The sensors’ leakage current increases proportionally to \(\phi _{\mathrm{eq}}\); therefore, this measurement can be regarded as a direct method of comparison between simulated fluence with the independent estimation based on the measurement of the leakage current, while sensors are exposed to radiation. However, this measurement also depends on the model used to describe microscopic changes in the silicon structure (e.g. Hamburg model) and damage functions that were determined for low-energy hadrons and includes about 30% of uncertainty [33]. Such a study is currently performed in all LHC experiments, see, for example, [6, 34], and will be of the most importance as far as projects for the future high-energy and high-luminosity collides are concerned. The comparison of physics models used for the fluence simulation is the first step that may explain observed discrepancies.

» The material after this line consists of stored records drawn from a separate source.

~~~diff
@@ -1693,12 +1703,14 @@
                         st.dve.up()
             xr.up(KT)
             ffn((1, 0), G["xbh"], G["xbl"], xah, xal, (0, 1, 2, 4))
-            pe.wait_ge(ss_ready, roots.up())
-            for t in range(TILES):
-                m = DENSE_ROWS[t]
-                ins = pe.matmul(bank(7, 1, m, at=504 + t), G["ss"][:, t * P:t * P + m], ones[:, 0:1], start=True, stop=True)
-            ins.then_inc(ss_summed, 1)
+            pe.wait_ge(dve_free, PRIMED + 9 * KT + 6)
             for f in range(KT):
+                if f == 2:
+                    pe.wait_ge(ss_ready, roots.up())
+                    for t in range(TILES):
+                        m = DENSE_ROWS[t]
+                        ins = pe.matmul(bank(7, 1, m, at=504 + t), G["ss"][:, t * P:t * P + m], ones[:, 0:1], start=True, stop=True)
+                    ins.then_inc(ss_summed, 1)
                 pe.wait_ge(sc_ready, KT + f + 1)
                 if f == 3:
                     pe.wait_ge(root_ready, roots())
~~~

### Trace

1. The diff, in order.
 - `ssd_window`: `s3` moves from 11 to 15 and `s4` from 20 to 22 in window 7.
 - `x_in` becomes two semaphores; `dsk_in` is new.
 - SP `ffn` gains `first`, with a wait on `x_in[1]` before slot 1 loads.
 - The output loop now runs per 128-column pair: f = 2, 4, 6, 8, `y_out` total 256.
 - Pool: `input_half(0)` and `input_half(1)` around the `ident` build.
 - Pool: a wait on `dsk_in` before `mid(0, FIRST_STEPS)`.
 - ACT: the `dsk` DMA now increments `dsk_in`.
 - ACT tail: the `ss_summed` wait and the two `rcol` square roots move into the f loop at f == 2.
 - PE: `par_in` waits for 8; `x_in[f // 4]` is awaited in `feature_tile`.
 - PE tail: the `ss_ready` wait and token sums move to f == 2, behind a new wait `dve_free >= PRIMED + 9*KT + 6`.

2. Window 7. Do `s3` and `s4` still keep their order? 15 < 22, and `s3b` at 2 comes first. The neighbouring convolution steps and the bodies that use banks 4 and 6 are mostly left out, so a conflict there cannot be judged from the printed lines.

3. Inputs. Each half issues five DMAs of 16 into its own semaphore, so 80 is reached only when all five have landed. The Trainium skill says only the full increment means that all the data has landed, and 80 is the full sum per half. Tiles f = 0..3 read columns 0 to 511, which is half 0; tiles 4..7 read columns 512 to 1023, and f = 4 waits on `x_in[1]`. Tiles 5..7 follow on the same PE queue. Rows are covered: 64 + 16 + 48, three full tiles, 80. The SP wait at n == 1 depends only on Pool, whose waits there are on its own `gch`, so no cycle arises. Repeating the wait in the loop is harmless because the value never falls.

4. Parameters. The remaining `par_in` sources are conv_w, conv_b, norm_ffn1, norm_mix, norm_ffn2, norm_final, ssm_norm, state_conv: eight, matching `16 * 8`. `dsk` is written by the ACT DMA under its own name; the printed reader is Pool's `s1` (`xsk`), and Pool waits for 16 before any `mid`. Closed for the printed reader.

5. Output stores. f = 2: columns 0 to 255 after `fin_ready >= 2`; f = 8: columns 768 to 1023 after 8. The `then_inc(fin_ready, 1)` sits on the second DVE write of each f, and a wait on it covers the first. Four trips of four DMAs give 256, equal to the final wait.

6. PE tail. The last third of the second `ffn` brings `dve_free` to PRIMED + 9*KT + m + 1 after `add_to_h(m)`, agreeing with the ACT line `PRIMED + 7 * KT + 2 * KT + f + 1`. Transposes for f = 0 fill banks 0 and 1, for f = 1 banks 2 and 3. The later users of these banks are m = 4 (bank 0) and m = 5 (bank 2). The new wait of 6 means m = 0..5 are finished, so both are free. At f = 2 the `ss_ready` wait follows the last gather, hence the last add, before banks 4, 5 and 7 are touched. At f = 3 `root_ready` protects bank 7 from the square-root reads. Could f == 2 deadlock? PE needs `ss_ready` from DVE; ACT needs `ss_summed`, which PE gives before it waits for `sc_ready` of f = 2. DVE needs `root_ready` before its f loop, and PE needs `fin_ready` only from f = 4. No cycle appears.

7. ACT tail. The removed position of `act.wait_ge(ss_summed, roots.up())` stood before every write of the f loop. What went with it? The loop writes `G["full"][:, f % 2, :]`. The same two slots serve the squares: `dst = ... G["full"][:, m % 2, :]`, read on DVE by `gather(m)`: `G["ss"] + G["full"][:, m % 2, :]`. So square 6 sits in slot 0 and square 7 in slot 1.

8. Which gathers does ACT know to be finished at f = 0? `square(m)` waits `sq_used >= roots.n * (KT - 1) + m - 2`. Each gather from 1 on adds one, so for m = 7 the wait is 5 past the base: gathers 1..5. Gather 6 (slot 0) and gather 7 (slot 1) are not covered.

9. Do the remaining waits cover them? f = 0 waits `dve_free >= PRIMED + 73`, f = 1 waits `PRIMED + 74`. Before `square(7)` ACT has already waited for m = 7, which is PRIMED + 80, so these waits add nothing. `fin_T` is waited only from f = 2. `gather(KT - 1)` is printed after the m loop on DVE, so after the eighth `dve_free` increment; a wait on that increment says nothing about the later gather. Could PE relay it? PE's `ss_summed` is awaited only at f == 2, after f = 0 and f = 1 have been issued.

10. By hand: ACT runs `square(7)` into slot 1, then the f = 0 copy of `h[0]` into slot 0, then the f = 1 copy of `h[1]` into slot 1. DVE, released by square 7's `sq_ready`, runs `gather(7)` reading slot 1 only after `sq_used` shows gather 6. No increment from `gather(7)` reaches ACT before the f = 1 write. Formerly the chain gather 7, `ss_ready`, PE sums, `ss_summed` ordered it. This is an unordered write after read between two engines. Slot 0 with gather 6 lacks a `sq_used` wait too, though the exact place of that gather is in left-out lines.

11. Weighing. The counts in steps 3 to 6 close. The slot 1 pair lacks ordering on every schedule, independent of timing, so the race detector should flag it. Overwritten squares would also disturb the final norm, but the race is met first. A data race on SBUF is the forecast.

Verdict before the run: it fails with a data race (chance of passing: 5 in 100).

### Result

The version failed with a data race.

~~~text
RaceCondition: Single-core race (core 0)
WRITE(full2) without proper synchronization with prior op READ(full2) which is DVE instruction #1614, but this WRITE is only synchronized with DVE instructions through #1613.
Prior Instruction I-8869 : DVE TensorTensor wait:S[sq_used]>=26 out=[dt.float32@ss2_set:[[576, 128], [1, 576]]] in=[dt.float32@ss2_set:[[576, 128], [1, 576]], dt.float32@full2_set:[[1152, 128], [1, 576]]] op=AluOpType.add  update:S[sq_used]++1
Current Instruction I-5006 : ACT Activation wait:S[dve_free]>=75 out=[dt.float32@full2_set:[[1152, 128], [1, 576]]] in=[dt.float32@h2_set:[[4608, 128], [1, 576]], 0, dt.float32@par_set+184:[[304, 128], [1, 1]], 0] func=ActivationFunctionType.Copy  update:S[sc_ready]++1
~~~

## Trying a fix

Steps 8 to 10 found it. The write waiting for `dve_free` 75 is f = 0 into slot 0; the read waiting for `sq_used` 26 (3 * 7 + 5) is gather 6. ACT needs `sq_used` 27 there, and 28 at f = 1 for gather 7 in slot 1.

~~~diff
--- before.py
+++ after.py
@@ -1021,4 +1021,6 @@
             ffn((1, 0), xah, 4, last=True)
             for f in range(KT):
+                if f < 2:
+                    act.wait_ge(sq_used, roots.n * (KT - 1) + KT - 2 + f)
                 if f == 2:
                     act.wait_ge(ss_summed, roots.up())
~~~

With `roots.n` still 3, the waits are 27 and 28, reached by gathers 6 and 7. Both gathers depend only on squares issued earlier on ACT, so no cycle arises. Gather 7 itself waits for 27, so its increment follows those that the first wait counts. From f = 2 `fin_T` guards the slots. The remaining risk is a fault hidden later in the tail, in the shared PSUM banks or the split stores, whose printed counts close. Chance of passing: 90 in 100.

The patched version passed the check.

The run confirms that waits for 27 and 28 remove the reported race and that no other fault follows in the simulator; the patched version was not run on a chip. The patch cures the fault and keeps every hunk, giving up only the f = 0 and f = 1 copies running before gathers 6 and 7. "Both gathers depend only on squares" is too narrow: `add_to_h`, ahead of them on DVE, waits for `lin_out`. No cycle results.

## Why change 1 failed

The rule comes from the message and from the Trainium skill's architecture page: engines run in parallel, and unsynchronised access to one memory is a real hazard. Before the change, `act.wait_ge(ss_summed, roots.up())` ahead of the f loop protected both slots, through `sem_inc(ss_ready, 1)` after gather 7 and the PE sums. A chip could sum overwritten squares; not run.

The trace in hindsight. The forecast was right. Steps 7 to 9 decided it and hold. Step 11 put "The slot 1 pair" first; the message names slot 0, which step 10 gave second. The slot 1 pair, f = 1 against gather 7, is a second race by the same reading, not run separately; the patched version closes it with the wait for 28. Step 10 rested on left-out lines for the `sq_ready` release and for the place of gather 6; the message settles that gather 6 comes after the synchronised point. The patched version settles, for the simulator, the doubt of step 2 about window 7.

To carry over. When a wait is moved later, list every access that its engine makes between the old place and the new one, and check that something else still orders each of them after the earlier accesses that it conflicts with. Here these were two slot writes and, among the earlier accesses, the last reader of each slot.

The analysis presented in this paper revealed a major weakness of the fluence estimation technique based on the leakage current measurement that relies strongly on the MC models. As shown in the text, the correct prediction of the total fluence is critically affected by the modelling of the charged and neutral hadron energy spectra and spatial distributions. Various analyses performed by both ATLAS and CMS related to their very forward tracker detectors revealed large discrepancies between the predicted and measured quantities. One can track down the problem with reliable predictions of currently used physics event generators tuned to reproduce the events observed in the central part of the LHC general-purpose detectors. To mitigate this problem, we propose a new technique based on real-time hit and track monitoring. This new technique would allow for a very fast estimation of the fluence produced by the charged hadrons. High hit- and track-reconstruction efficiency paired with an excellent particle identification system would even allow for evaluating the fluence produced by the respective hadron species. That also gives a possibility for cross-checking the quality of the MC model using the data. One would still need to use the MC model to get information regarding the neutral component to calculate the total fluence. However, the dependency on the MC model is quite different from that needed in the leakage current-based measurements. Thus, one should consider this new method as a complementary one and potentially much stronger since it allows at the same time to perform validation of the used MC model. Since the new analysis requires a dedicated calibration data stream, we intend to implement the analysis for LHC Run 3 and Run 4 data taking periods.